Celgene is one of the world’s leading biotech stocks. It is one of only 16 biotech companies that actually earns a profit. Shares trade at reasonable valuations and the company has a ton of cash on hand.
Celgene has been an institutional favorite for three years now, thanks to Revlimid, Celgene’s blockbuster treatment for multiple myeloma. Sales were up 16% in 2014 and 17% so far in 2015, including a 26% jump here in the U.S. Even better news: Celegene is testing multiple avenues for label expansion for Revlimid and so far, things look pretty good.
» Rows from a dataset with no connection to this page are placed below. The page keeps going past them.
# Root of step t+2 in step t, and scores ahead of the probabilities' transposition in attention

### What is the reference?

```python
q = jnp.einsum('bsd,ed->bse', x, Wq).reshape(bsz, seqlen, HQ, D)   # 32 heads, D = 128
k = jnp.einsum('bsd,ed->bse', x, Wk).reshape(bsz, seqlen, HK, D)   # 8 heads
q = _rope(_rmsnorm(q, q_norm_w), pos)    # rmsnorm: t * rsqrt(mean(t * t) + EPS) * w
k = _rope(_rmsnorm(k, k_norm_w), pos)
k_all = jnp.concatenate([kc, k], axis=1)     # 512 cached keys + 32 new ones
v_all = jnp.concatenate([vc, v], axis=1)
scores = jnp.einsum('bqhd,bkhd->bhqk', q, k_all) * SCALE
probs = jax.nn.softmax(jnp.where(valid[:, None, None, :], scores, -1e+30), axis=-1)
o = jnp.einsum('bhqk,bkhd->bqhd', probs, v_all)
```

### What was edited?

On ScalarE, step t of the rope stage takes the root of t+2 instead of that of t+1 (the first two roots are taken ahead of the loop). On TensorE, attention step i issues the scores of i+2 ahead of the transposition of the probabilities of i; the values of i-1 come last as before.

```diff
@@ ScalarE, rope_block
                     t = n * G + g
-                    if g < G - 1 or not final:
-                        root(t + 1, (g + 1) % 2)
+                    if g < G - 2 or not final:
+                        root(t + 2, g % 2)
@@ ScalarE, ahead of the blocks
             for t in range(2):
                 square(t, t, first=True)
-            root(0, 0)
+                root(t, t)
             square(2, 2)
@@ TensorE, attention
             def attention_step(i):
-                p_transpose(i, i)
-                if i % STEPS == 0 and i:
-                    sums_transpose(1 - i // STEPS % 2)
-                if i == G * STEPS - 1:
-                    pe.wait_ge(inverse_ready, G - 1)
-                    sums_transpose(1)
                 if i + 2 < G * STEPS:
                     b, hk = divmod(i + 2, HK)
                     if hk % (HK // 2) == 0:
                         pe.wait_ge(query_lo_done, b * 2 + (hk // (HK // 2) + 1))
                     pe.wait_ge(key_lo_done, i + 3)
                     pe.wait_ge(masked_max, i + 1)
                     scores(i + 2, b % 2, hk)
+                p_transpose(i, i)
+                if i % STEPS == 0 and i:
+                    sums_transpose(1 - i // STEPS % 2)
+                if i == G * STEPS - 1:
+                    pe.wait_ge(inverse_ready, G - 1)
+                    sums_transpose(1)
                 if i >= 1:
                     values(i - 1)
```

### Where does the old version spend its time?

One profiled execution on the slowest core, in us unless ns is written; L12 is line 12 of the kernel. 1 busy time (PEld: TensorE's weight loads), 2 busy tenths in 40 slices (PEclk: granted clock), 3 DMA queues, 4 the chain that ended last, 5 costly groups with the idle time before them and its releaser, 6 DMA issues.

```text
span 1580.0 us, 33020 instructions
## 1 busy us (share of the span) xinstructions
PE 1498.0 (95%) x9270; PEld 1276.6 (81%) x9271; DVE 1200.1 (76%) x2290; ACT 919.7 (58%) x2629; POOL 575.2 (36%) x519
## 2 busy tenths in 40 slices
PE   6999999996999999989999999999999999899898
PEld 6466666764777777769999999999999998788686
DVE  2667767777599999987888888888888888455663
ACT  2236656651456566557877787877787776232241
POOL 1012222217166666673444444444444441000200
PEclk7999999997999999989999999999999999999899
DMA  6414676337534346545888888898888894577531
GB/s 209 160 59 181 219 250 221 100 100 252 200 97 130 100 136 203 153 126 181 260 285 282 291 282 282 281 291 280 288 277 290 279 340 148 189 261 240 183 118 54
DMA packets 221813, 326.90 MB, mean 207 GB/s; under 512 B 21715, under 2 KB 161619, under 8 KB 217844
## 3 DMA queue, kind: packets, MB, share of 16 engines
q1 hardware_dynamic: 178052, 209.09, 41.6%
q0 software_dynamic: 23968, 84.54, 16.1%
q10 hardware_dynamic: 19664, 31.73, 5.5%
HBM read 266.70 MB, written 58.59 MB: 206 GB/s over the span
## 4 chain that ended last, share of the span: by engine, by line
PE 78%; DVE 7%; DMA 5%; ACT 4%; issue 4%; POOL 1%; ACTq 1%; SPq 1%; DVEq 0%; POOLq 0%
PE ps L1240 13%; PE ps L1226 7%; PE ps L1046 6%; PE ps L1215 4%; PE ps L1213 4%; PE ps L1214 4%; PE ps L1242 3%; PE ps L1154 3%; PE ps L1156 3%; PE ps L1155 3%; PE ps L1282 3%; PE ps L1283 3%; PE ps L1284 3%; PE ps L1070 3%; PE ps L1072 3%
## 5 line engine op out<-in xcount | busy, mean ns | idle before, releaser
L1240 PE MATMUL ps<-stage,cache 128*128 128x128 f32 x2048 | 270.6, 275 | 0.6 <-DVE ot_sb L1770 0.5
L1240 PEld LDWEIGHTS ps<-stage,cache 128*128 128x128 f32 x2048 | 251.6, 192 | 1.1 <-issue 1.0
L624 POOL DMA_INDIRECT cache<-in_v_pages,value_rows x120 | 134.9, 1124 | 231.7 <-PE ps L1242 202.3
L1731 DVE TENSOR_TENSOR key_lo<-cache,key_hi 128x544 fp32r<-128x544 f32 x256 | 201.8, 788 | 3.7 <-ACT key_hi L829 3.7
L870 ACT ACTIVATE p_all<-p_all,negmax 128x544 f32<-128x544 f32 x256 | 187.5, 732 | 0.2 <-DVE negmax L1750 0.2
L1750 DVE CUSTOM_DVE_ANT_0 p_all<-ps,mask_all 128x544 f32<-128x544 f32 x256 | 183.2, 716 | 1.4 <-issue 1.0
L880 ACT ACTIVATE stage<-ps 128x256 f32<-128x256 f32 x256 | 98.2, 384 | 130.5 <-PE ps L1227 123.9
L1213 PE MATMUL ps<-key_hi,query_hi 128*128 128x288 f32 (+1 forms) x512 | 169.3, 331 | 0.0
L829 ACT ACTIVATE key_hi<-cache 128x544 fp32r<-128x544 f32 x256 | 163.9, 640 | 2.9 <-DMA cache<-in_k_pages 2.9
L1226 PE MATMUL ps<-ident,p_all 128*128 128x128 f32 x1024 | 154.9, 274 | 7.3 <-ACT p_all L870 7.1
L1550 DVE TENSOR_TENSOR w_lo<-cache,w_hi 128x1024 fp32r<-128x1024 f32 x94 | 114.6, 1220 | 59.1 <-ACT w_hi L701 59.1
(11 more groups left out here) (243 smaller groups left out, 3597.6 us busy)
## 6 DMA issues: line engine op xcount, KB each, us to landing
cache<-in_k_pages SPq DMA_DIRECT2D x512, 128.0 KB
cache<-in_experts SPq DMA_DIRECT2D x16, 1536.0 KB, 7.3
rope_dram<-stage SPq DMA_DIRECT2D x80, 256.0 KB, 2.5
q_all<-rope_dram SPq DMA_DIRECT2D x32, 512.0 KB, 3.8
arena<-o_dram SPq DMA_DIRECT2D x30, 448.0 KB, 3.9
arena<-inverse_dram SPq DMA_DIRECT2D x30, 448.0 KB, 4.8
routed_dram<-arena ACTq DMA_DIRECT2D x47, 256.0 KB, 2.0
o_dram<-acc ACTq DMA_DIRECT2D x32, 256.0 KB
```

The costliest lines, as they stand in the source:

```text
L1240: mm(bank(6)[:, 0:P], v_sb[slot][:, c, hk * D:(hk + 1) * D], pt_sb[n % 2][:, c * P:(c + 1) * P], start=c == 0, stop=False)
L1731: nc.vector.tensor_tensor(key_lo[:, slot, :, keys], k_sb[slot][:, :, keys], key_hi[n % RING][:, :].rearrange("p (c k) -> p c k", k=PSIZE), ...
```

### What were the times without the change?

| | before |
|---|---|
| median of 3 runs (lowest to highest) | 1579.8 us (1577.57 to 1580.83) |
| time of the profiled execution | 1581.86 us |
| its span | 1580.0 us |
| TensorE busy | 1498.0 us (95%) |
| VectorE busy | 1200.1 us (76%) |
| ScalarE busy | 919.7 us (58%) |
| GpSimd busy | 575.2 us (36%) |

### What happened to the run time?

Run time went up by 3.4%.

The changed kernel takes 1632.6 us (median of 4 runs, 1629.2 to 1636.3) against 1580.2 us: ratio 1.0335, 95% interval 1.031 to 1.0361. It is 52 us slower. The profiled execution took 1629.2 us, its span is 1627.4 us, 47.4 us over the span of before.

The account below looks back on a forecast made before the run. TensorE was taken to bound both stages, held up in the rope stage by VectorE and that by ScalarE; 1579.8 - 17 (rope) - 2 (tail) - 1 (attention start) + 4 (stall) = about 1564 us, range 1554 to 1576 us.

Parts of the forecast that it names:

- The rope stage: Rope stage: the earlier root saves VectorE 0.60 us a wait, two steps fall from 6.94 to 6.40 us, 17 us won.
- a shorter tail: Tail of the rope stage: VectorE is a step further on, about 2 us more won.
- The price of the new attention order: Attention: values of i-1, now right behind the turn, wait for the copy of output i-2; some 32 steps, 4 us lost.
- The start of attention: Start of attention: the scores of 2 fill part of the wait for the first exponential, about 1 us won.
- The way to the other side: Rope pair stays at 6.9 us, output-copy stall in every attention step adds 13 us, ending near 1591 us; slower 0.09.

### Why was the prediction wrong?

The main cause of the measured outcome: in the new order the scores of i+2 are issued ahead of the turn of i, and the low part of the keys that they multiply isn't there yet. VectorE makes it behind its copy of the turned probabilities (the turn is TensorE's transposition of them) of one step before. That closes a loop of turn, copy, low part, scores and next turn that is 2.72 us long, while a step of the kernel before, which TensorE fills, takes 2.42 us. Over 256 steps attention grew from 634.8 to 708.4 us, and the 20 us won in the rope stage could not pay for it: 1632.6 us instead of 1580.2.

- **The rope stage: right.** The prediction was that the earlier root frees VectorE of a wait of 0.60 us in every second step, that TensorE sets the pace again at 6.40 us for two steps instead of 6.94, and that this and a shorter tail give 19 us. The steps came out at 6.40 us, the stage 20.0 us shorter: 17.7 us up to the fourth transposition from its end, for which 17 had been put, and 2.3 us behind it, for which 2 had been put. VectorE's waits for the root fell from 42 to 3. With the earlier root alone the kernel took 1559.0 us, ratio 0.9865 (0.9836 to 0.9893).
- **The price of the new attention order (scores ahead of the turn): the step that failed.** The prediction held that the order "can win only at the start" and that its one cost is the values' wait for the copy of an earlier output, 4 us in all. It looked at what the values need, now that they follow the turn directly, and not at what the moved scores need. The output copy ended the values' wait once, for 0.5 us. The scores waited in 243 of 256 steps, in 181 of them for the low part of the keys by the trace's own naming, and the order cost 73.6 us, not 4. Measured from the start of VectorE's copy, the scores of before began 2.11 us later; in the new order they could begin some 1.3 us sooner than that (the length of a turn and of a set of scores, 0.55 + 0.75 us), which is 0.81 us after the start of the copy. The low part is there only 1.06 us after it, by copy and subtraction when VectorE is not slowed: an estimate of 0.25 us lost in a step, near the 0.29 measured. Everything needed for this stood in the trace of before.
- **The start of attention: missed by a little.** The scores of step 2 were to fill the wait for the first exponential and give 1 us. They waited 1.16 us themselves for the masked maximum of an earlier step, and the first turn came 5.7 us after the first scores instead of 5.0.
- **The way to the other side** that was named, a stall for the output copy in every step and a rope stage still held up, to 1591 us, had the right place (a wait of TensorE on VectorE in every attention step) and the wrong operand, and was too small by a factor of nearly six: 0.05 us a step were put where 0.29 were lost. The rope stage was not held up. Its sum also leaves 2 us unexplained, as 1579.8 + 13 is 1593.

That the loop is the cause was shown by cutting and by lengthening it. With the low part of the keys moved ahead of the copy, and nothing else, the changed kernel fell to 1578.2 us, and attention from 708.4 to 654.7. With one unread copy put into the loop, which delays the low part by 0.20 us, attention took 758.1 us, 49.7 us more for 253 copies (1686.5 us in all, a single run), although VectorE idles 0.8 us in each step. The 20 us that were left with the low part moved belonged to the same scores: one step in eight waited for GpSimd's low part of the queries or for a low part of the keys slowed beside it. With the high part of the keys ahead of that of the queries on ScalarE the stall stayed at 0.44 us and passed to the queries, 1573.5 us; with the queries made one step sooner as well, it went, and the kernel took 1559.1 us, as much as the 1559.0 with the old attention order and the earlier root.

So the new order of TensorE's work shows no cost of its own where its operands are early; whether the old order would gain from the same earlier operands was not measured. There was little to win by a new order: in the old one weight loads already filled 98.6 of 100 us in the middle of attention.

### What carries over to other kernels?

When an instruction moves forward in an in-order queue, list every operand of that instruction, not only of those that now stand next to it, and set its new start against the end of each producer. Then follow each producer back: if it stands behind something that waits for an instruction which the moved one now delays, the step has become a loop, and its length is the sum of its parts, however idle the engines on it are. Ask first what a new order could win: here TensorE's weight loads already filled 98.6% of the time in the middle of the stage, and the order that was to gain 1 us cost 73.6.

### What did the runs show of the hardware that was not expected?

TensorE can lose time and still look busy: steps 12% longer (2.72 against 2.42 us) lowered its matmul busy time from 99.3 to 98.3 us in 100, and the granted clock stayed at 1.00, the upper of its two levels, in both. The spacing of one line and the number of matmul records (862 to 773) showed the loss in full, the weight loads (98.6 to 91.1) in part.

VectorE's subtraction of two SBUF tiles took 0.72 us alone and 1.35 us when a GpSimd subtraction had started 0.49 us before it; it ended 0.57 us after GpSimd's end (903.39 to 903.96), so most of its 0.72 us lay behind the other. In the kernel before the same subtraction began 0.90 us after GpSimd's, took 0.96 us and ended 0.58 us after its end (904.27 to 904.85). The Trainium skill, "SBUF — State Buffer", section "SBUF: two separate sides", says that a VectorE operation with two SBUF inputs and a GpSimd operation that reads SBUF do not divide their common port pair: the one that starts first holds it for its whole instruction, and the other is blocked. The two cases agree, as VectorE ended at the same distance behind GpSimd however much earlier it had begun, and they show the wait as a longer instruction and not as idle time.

Celgene has a number of other drugs that are doing well, such as its recently launched Otezla for plaque psoriasis, and Abraxane for certain breast and lung cancers, as well as a few other drugs in Phase II trials. Earlier this year, Celgene paid $7.2 billion to buy Receptos, largely to get its hands on Ozanimod, a treatment for multiple sclerosis and colitis which is in late-stage trials and looks very promising. Celgene also sees Ozanimod as a treatment for Crohn’s disease, making the drug a potential mega-blockbuster. Ozanimod is expected to market in 2017 for MS, and 2018 for colitis, which should keep a steady bid under CELG shares in 2016.
As the chart below shows, shares of CELG were relatively flat in 2015, with quite a bit of volatility around the Receptos purchase. $140 is the all-time high for CELG and that looks set to break soon given the current uptrend.